Append  (cost=0.04..15252.80 rows=28295000 width=505) (actual time=26.816..37794.588 rows=2 loops=1)
  ->  Custom Scan (DecompressChunk) on _hyper_566_43337_chunk t_1  (cost=0.04..51.44 rows=1441000 width=508) (actual time=26.815..1062.049 rows=2 loops=1)
        Vectorized Filter: (id = ANY ('{5,40}'::bigint[]))
        Rows Removed by Filter: 1435851
        ->  Seq Scan on compress_hyper_567_43352_chunk  (cost=0.00..51.44 rows=1441 width=616) (actual time=4.273..4.888 rows=1441 loops=1)
  ->  Custom Scan (DecompressChunk) on _hyper_566_43338_chunk t_2  (cost=0.04..61.66 rows=1655000 width=508) (actual time=1072.343..1072.344 rows=0 loops=1)
        Vectorized Filter: (id = ANY ('{5,40}'::bigint[]))
        Rows Removed by Filter: 1651636
        ->  Seq Scan on compress_hyper_567_43353_chunk  (cost=0.00..61.66 rows=1655 width=616) (actual time=0.551..1.321 rows=1655 loops=1)
  ->  Custom Scan (DecompressChunk) on _hyper_566_43339_chunk t_3  (cost=0.04..65.67 rows=1673000 width=508) (actual time=1234.441..1234.442 rows=0 loops=1)
and so on.......

The only option to speed up query is to convert it into:

SELECT *
FROM hypertable
WHERE id = 5
UNION ALL
SELECT *
FROM hypertable
WHERE id = 40

And this is not convenient in the case when there will be a lot of IDs.
Following this idea I created the test function:

CREATE OR REPLACE FUNCTION hypertable_by_ids(pi_ids bigint[])
RETURNS TABLE(<the_same_structure_as_the_hypertable>)
LANGUAGE plpgsql
AS $$
DECLARE
	x BIGINT;
	r record;
	i INTEGER := 0;
BEGIN
	FOREACH x IN ARRAY $1
	LOOP
		RETURN QUERY SELECT t.* FROM hypertable AS t WHERE t.id = x;
	END LOOP;
END;$$;

SELECT * FROM hypertable_by_ids((SELECT array_agg(t.id ORDER BY t.id) FROM other_table  as t));

But this approach has a disadvantage: if there are a lot of IDs, for example, 500000 or more, you will have to wait for some time.

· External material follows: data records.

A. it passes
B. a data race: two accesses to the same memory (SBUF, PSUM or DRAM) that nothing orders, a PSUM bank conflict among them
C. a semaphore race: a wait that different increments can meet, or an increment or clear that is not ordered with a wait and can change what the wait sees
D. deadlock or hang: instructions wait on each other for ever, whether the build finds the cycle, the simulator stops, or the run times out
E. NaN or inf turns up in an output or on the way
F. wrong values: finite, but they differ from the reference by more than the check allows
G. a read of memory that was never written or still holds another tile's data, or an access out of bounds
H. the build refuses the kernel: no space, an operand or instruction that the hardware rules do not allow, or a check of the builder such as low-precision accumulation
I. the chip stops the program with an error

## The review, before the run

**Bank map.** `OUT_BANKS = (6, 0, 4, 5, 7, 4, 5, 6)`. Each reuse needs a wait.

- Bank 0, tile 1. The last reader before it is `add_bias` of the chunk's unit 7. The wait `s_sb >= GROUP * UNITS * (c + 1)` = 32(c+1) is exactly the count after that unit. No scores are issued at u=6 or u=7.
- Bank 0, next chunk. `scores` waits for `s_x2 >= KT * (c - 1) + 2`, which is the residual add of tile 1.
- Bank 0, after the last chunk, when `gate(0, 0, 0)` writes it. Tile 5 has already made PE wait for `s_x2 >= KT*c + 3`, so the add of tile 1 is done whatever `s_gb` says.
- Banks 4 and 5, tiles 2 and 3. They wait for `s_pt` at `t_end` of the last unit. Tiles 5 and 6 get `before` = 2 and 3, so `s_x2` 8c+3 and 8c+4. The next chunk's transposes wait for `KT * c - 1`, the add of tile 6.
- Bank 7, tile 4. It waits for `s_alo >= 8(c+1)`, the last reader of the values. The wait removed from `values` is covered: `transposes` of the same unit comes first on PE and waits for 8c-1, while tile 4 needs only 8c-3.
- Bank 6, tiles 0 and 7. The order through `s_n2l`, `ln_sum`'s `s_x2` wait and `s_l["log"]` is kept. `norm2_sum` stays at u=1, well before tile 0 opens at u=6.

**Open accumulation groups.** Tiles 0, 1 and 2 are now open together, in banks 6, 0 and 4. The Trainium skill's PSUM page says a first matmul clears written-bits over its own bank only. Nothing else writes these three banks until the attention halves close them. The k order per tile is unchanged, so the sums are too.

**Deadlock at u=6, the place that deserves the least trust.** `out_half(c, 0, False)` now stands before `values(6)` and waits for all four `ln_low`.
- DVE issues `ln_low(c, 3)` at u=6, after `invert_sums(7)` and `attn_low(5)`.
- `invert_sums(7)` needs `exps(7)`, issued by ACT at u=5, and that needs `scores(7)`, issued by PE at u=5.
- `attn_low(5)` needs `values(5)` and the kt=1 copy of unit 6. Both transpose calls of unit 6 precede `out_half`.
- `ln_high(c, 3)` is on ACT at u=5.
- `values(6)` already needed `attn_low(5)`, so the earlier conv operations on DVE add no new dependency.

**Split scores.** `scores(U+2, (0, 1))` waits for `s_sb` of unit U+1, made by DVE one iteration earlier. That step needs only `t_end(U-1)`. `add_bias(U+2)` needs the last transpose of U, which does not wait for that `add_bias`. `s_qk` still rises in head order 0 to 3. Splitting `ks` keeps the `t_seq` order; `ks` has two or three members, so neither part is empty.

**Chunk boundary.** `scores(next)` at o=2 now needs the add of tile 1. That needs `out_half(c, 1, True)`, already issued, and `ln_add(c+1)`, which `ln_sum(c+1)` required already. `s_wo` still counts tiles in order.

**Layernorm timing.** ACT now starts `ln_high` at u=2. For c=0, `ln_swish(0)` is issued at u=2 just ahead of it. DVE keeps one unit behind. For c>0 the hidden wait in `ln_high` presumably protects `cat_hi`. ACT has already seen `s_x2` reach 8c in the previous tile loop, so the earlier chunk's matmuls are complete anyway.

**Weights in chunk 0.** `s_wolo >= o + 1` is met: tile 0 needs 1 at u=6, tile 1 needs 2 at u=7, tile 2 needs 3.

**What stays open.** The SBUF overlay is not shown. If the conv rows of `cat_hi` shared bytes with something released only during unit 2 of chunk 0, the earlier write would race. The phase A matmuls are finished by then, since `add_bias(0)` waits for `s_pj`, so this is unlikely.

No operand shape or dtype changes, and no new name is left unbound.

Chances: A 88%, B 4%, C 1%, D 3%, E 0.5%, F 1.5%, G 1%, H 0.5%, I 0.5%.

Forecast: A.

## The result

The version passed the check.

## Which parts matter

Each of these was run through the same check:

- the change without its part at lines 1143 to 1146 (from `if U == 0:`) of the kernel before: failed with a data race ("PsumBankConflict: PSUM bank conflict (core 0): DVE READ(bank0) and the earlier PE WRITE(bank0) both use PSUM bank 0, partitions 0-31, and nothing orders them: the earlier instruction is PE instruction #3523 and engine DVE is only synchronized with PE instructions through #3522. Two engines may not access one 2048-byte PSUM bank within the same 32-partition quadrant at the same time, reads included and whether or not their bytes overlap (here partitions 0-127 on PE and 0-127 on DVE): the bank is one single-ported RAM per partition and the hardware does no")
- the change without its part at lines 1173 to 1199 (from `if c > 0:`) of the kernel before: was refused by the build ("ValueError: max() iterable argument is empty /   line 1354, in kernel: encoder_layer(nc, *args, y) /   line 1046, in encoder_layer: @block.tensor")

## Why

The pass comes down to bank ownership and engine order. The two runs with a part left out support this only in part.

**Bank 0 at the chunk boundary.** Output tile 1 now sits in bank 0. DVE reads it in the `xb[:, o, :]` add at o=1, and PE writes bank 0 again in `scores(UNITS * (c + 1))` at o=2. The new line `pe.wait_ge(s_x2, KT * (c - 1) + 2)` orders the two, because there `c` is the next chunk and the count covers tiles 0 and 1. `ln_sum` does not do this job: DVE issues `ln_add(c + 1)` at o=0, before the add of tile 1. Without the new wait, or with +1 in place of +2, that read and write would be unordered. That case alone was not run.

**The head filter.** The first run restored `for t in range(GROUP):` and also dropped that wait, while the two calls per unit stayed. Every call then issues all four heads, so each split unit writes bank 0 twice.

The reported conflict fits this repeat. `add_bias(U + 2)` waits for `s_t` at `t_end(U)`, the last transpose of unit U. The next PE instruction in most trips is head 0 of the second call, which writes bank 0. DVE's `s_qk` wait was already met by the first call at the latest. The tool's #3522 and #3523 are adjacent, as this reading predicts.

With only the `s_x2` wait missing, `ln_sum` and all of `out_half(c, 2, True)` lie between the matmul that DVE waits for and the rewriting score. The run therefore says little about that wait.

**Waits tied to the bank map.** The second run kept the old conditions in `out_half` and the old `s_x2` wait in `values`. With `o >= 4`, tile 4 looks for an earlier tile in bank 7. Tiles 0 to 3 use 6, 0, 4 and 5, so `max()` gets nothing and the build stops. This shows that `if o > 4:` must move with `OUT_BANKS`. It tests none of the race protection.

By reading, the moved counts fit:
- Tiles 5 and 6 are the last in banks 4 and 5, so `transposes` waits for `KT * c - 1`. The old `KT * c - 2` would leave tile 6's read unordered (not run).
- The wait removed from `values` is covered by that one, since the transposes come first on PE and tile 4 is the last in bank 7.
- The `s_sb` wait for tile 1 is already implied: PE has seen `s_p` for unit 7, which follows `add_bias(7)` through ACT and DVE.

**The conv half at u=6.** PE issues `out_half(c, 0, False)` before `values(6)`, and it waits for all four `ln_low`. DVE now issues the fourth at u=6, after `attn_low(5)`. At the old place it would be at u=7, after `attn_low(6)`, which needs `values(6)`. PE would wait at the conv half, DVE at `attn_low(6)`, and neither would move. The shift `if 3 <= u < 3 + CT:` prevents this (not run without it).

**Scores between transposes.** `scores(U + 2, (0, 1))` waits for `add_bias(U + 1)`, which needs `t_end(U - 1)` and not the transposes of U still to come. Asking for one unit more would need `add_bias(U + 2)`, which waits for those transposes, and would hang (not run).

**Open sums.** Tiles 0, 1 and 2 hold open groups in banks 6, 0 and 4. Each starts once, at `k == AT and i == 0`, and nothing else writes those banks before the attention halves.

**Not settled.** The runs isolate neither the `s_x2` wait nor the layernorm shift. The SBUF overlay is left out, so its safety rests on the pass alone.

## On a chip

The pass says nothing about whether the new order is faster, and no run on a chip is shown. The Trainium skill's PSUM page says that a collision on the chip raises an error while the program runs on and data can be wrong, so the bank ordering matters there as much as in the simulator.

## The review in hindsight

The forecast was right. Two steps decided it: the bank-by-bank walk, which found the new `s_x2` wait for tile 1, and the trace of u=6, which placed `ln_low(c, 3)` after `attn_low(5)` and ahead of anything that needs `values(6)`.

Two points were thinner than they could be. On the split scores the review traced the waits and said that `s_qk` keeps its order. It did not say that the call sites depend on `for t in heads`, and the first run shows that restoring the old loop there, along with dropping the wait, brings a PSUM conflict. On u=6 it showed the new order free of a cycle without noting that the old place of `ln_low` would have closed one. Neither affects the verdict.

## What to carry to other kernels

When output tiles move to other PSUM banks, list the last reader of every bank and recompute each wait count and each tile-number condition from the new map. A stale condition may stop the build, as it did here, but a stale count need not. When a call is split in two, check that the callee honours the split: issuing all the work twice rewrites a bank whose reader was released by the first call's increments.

Maybe there are other ways to query a compressed hypertable for many values for a single field?

LuxCore · February 5, 2025, 7:15am

Thank you! I close this topic because chunk_skipping is working.

At the moment, there is only one question left: how can data be selected from a compressed hypertable according to the IN condition with great performance?